Training Deep Learning Models to Work on Multiple Devices by Cross-Domain Learning with No Additional Annotations

In this paper, recently published in the journal Ophthalmology, Yue Wu and his co-authors developed a unique method for training a model to identify the retinal layers on optical coherence tomography images, with the key feature that the model works successfully on optical coherence tomography (OCT) images from a different OCT device than the one that was used to obtain the training data. Although the field of deep learning image analysis is rapidly advancing, one major roadblock is the problem of domain shift, where models trained on a particular dataset may experience significant performance degradation when applied to slightly different datasets from different hospitals, imaging protocols, or device manufacturers.

A. Schematic of traditional supervised deep learning framework, with A being training images, Alabel being labeled masks, and U being a U-Net. B, Schematic of GANSeg, where GA2B denotes the generator of style A images into style B and vice versa for GB2A. U is a single U-Net that segments all versions of images derived from A (A, A2B, and A2B2A) and compares them with Alabel. C, Sample 256 × 256 cropped OCT B-scans from Duke Heidelberg (left) and Topcon 1000 (right) devices highlighting differences between the devices.

This segmentation model, called GANSeg, was able to segment OCT B-scan images from a Topcon 1000 OCT machine in a completely unsupervised fashion, even though the only labeled data it had access to was from a Heidelberg Spectralis OCT machine. The authors used a generative adversarial network (GAN) in combination with a supervised U-net model to achieve this unsupervised cross-domain learning.

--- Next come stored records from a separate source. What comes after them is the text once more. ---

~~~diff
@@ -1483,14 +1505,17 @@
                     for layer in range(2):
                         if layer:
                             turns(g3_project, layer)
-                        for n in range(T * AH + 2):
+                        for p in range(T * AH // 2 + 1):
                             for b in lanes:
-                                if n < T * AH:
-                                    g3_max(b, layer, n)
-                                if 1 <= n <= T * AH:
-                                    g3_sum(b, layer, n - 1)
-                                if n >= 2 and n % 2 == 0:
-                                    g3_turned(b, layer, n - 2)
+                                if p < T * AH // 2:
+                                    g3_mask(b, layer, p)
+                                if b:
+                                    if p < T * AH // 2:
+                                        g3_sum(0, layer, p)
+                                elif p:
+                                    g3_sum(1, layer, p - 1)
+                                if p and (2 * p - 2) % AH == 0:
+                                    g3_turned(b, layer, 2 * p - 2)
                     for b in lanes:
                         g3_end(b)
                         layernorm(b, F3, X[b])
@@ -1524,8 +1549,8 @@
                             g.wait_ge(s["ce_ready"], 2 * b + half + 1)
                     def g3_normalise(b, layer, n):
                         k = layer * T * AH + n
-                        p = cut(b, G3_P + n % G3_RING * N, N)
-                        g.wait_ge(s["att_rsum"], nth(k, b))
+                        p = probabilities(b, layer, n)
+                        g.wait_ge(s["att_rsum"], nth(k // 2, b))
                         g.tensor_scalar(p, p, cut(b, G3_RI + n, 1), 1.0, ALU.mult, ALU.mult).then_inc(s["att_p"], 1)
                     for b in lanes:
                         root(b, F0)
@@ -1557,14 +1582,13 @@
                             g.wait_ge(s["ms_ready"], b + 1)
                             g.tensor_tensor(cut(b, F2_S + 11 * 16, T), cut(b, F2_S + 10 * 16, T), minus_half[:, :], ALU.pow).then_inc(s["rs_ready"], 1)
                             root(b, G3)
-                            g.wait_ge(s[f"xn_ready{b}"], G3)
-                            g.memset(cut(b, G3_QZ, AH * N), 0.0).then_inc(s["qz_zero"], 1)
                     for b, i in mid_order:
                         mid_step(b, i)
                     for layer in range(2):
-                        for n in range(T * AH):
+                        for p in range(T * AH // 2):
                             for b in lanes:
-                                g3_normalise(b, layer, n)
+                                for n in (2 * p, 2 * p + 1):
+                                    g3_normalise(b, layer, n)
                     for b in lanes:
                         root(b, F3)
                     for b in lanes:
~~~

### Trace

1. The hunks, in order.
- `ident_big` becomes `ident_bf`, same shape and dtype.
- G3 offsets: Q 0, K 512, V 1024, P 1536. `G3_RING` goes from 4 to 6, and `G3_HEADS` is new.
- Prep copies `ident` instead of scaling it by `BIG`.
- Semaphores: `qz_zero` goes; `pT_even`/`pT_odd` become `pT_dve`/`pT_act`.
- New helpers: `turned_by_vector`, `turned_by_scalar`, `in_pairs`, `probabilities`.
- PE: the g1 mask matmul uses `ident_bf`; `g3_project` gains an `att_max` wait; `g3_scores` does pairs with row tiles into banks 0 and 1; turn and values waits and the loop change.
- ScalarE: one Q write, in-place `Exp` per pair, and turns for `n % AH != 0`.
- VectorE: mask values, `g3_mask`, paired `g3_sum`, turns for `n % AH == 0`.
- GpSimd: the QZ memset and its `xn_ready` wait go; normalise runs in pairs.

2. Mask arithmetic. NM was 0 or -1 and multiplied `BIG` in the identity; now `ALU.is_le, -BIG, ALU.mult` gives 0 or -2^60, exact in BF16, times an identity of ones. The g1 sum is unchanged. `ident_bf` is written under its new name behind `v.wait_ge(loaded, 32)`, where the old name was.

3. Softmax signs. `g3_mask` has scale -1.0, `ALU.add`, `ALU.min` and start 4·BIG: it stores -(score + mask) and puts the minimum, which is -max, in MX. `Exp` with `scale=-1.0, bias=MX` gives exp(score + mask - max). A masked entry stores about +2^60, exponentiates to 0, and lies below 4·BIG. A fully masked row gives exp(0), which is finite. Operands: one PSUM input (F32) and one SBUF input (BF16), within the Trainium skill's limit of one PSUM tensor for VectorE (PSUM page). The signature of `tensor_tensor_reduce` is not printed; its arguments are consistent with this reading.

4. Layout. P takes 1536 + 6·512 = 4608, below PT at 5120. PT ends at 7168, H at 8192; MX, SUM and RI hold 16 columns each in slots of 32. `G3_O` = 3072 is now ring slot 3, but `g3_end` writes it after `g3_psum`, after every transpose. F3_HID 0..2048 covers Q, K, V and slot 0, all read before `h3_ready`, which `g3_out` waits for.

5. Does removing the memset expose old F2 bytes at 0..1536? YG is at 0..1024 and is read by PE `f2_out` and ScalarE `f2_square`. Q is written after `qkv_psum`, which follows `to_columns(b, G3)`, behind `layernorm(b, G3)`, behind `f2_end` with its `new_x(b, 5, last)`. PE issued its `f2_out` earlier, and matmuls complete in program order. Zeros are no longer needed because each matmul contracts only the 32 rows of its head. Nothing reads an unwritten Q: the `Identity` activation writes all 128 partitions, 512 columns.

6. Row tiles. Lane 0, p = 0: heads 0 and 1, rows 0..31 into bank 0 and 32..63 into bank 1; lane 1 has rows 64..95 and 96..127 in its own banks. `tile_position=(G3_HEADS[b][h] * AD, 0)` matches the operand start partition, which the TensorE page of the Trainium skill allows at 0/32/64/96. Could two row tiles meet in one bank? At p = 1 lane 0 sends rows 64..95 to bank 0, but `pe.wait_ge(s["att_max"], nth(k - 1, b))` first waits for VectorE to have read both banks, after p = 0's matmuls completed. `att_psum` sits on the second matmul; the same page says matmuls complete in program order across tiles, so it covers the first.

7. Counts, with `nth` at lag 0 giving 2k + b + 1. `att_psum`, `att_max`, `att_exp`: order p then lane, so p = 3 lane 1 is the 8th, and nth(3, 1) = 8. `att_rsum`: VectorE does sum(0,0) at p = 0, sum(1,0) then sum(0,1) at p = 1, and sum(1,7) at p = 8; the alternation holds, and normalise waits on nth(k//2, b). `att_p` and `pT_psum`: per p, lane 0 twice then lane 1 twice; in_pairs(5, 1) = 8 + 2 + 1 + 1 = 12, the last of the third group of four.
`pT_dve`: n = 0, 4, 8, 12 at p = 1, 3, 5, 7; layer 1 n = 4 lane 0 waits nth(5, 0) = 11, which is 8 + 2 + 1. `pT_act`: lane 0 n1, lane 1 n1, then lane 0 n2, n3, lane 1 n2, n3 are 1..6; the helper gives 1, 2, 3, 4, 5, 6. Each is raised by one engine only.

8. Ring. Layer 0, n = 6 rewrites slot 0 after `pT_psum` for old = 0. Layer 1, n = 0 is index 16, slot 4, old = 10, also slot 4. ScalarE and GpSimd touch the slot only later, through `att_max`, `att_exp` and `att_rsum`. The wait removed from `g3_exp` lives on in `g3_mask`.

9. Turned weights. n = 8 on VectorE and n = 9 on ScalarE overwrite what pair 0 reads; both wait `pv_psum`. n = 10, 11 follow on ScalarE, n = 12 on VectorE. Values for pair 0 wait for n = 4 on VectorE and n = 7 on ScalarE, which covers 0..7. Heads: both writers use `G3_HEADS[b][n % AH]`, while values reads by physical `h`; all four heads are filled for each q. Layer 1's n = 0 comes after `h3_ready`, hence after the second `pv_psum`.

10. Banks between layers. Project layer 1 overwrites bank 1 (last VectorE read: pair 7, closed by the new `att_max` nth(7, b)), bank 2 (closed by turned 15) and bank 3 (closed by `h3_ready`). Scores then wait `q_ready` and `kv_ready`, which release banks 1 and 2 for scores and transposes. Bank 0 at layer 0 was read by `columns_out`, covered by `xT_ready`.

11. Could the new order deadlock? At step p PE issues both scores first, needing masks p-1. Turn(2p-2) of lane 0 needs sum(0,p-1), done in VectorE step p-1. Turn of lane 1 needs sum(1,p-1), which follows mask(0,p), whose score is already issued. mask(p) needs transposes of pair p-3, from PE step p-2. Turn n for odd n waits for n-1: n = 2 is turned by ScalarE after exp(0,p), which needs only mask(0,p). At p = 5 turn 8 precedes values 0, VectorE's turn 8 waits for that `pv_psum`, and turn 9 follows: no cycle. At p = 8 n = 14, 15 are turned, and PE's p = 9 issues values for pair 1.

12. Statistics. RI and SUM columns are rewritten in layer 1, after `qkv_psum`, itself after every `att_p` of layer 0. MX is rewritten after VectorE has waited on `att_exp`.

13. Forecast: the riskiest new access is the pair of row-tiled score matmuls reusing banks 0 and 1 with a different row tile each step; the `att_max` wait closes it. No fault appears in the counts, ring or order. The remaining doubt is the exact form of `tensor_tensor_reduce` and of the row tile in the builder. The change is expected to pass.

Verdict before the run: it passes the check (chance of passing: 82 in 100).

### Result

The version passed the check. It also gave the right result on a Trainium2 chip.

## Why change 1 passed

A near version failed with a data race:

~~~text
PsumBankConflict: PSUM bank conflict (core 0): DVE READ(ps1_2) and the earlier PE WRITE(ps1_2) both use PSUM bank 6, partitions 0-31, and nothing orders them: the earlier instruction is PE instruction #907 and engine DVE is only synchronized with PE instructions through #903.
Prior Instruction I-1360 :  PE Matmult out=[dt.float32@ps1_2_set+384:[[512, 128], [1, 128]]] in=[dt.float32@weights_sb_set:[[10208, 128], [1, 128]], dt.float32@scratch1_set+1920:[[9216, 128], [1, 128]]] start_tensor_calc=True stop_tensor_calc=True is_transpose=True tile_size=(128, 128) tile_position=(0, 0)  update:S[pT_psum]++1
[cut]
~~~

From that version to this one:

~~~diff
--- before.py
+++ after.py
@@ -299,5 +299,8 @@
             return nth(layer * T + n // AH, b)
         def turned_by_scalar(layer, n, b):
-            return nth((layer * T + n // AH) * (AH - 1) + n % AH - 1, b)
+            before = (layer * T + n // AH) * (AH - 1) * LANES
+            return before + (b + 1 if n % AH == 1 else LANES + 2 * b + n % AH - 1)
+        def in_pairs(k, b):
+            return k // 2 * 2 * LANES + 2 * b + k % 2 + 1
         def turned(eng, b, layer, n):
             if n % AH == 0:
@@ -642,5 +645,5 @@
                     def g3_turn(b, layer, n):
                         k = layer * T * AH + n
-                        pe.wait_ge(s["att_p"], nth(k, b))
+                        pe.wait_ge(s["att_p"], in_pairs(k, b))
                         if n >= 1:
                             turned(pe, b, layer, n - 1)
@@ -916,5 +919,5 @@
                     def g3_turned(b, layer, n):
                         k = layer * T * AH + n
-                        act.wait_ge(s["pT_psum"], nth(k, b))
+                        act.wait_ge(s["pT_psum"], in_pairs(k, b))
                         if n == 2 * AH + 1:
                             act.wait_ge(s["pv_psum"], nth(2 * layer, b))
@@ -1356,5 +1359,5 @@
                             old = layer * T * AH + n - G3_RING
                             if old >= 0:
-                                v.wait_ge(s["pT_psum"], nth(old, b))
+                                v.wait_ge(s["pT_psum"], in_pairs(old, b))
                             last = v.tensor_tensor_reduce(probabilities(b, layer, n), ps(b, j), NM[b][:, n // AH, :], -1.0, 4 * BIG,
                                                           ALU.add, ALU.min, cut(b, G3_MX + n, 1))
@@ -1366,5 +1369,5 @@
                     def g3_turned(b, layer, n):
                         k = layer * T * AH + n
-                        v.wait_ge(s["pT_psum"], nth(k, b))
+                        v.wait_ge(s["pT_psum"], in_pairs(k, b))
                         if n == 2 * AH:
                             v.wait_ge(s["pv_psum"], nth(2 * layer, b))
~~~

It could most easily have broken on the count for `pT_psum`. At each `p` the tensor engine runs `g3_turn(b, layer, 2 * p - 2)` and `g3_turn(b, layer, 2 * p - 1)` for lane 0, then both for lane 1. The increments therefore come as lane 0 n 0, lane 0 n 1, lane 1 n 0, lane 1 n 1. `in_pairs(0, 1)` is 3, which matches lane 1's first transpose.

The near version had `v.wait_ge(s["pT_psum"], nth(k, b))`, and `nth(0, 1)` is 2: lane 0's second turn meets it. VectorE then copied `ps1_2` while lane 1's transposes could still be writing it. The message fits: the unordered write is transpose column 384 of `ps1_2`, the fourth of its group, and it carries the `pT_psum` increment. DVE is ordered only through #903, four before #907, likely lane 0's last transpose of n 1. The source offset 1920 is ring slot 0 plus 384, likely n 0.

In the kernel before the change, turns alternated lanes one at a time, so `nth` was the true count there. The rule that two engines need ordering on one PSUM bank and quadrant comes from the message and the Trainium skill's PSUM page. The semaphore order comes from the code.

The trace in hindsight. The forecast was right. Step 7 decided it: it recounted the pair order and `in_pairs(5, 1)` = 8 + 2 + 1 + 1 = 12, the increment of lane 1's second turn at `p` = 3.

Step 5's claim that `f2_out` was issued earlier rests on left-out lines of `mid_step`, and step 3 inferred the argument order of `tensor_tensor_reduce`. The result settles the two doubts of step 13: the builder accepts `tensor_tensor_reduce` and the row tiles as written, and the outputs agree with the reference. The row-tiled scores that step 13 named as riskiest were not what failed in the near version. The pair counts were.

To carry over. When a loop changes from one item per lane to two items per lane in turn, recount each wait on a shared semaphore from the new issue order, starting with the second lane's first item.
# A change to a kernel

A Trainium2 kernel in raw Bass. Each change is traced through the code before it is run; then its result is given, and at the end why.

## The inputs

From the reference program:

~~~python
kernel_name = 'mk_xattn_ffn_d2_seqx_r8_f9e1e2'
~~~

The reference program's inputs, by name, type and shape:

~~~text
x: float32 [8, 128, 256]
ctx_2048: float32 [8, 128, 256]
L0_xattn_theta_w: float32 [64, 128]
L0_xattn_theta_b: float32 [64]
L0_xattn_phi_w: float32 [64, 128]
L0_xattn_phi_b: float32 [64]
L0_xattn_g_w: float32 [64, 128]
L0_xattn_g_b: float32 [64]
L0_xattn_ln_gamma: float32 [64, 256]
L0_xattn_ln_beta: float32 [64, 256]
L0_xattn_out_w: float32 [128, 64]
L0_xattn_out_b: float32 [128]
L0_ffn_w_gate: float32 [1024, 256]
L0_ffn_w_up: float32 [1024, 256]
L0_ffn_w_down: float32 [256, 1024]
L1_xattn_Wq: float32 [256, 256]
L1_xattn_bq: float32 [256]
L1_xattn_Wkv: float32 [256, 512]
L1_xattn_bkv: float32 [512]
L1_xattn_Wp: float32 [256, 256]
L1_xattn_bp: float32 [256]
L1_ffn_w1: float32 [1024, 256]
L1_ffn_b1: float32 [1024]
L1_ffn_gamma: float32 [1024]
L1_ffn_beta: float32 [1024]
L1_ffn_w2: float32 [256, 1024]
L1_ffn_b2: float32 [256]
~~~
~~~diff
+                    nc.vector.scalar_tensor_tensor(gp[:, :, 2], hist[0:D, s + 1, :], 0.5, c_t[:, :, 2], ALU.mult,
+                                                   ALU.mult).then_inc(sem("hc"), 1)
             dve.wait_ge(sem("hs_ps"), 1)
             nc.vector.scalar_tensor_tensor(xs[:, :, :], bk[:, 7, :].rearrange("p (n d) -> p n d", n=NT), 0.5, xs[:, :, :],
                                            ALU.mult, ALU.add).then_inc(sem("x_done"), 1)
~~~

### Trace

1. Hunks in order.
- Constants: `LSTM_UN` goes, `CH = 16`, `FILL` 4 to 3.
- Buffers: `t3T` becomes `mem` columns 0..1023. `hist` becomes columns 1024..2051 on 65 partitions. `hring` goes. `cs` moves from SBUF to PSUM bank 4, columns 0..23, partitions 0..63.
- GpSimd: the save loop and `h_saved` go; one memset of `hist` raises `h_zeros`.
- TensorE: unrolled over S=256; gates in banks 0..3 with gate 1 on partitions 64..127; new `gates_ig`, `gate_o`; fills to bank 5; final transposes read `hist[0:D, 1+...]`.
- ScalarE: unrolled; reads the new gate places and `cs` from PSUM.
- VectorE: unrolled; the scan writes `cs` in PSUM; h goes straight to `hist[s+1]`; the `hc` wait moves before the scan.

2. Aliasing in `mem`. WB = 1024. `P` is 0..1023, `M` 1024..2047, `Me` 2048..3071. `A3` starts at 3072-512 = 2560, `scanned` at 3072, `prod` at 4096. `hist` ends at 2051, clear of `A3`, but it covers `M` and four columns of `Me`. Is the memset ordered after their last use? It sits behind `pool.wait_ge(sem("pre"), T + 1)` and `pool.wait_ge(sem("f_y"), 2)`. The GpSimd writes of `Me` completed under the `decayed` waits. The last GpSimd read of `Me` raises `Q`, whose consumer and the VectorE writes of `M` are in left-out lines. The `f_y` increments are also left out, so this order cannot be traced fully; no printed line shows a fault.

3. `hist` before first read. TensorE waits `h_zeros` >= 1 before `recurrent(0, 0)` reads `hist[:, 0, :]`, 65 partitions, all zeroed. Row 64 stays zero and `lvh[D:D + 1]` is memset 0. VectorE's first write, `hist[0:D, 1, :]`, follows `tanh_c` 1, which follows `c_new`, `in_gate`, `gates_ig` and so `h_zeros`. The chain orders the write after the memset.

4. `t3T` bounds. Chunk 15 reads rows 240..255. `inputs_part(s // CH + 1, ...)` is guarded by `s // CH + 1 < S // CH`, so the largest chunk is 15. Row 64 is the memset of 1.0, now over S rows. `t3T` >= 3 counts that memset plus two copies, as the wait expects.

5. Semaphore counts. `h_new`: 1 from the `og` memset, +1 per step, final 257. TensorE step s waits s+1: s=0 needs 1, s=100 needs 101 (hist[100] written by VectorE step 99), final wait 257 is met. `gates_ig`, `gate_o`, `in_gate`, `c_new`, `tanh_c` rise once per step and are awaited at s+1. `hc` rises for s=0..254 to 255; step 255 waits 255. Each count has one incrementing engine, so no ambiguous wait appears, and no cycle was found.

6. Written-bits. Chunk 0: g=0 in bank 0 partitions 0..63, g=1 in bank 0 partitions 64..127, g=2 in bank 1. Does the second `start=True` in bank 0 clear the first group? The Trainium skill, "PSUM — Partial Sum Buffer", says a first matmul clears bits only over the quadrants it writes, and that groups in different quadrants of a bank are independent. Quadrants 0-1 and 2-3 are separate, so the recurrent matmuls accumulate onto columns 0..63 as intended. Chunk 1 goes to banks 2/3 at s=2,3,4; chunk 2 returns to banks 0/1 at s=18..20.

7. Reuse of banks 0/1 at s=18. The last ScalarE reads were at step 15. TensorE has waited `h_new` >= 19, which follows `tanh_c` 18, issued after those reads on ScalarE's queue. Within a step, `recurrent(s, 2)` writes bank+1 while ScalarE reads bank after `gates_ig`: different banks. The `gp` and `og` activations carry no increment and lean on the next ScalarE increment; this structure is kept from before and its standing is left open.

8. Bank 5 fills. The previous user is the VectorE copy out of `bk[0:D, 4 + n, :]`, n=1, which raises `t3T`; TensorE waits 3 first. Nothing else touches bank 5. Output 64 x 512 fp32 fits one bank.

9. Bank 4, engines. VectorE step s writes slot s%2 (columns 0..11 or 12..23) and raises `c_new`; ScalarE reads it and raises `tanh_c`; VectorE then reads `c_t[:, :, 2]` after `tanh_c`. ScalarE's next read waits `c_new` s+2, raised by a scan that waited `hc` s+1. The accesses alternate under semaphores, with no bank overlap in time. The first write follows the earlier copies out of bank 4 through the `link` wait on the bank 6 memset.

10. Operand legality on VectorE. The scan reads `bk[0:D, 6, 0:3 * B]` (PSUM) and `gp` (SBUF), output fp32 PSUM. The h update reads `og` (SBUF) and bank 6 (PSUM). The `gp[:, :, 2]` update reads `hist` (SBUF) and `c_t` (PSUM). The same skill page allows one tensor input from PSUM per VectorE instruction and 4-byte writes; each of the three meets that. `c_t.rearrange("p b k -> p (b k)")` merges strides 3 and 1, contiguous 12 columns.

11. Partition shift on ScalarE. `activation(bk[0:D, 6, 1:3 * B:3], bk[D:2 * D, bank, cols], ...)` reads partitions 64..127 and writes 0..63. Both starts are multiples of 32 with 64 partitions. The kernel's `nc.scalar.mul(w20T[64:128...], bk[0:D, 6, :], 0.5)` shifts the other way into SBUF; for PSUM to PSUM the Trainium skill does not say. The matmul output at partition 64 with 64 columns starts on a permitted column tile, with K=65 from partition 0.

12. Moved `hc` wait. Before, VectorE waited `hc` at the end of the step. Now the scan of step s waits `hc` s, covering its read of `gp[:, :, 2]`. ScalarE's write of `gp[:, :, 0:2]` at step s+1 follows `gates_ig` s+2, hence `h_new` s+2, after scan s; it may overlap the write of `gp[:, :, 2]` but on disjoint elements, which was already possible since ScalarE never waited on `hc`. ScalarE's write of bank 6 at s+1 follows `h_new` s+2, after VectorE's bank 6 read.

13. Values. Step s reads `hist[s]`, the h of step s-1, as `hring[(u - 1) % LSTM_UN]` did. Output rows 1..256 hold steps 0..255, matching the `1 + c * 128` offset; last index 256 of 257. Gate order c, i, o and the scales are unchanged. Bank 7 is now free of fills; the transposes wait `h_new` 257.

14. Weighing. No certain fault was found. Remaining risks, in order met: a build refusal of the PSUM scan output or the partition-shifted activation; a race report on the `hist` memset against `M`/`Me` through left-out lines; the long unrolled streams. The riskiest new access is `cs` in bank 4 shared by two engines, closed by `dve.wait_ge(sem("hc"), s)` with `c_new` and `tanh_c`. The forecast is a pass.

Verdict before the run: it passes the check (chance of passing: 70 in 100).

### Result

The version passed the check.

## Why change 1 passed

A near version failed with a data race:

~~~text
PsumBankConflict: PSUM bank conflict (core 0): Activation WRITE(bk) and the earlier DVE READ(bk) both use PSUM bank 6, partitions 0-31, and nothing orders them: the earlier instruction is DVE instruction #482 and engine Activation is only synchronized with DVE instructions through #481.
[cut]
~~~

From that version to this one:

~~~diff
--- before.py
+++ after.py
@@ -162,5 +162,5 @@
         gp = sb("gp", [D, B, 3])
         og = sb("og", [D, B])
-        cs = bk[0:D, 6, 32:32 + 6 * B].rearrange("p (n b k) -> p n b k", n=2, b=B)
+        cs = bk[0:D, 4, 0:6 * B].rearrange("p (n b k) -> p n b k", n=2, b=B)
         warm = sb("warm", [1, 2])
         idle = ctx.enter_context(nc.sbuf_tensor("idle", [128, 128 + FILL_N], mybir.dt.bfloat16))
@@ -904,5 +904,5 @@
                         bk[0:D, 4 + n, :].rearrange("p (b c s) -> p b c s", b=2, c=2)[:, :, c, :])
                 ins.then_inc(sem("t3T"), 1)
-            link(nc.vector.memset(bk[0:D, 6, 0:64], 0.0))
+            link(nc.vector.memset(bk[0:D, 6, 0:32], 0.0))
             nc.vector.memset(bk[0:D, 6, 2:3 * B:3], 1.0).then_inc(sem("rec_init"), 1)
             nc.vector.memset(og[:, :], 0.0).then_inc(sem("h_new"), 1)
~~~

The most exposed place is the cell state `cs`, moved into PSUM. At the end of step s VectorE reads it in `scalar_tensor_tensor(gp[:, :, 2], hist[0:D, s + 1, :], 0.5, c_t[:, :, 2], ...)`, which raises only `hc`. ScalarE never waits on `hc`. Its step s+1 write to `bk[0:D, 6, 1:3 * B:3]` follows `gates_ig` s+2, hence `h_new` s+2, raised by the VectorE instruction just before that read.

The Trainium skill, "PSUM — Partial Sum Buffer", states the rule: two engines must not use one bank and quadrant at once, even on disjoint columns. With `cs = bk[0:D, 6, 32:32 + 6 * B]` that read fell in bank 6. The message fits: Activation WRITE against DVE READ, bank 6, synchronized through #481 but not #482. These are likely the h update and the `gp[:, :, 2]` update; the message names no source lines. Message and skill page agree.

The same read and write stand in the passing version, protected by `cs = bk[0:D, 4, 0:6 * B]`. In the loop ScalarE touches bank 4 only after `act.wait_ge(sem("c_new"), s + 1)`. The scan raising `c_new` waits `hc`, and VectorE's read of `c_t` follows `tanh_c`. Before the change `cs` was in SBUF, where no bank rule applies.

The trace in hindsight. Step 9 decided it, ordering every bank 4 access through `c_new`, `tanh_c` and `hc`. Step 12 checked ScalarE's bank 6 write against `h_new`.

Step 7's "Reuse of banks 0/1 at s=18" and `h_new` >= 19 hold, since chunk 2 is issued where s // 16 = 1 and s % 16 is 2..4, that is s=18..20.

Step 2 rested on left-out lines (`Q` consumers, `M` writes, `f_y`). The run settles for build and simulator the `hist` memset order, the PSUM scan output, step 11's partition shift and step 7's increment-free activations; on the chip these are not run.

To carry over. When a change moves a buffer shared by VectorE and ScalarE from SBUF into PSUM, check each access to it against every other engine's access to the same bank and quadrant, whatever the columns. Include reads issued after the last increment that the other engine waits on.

GANSeg had access to only raw, unlabeled Topcon 1000 B-scans during training, which helped the GAN component of GANSeg learn the Topcon 1000 style so that it could be applied to the Heidelberg scans. In this way, the GAN component augmented the dataset by pairing Heidelberg labels with Heidelberg scans in the style of Topcon 1000, thereby allowing the U-net segmentation model to perform well on both Heidelberg and Topcon 1000 styles. GANSeg performed as well in terms of Dice score as human graders for the held-out test Heidelberg B-scans, achieving Dice scores ranging between 70% and 100%. for the different retinal layers. The authors also trained a U-Net on only Heidelberg images to serve as a baseline comparison, and this model was not able to perform as well as GANSeg on the images from the Topcon device.

Three example Topcon Maestro2 segmentations. The columns are, respectively, the raw B-scan, labels by Moorfields grader 1, GANSeg M predicted segmentation, and U-Net M predictions.

These results were exciting, demonstrating the potential to address a recurring limitation related to working with images form different imaging devices, and greatly increasing the generalizability of deep learning algorithms for supervised tasks such as classification and segmentation.

Wu Y, Olvera-Barrios A, Yanagihara R, Kung TH, Lu R, Leung I, Mishra AV, Nussinovitch H, Grimaldi G, Blazes M, Lee CS, Egan C, Tufail A, Lee AY. Training Deep Learning Models to Work on Multiple Devices by Cross-Domain Learning with No Additional Annotations. Ophthalmology. 2023 Feb;130(2):213-222.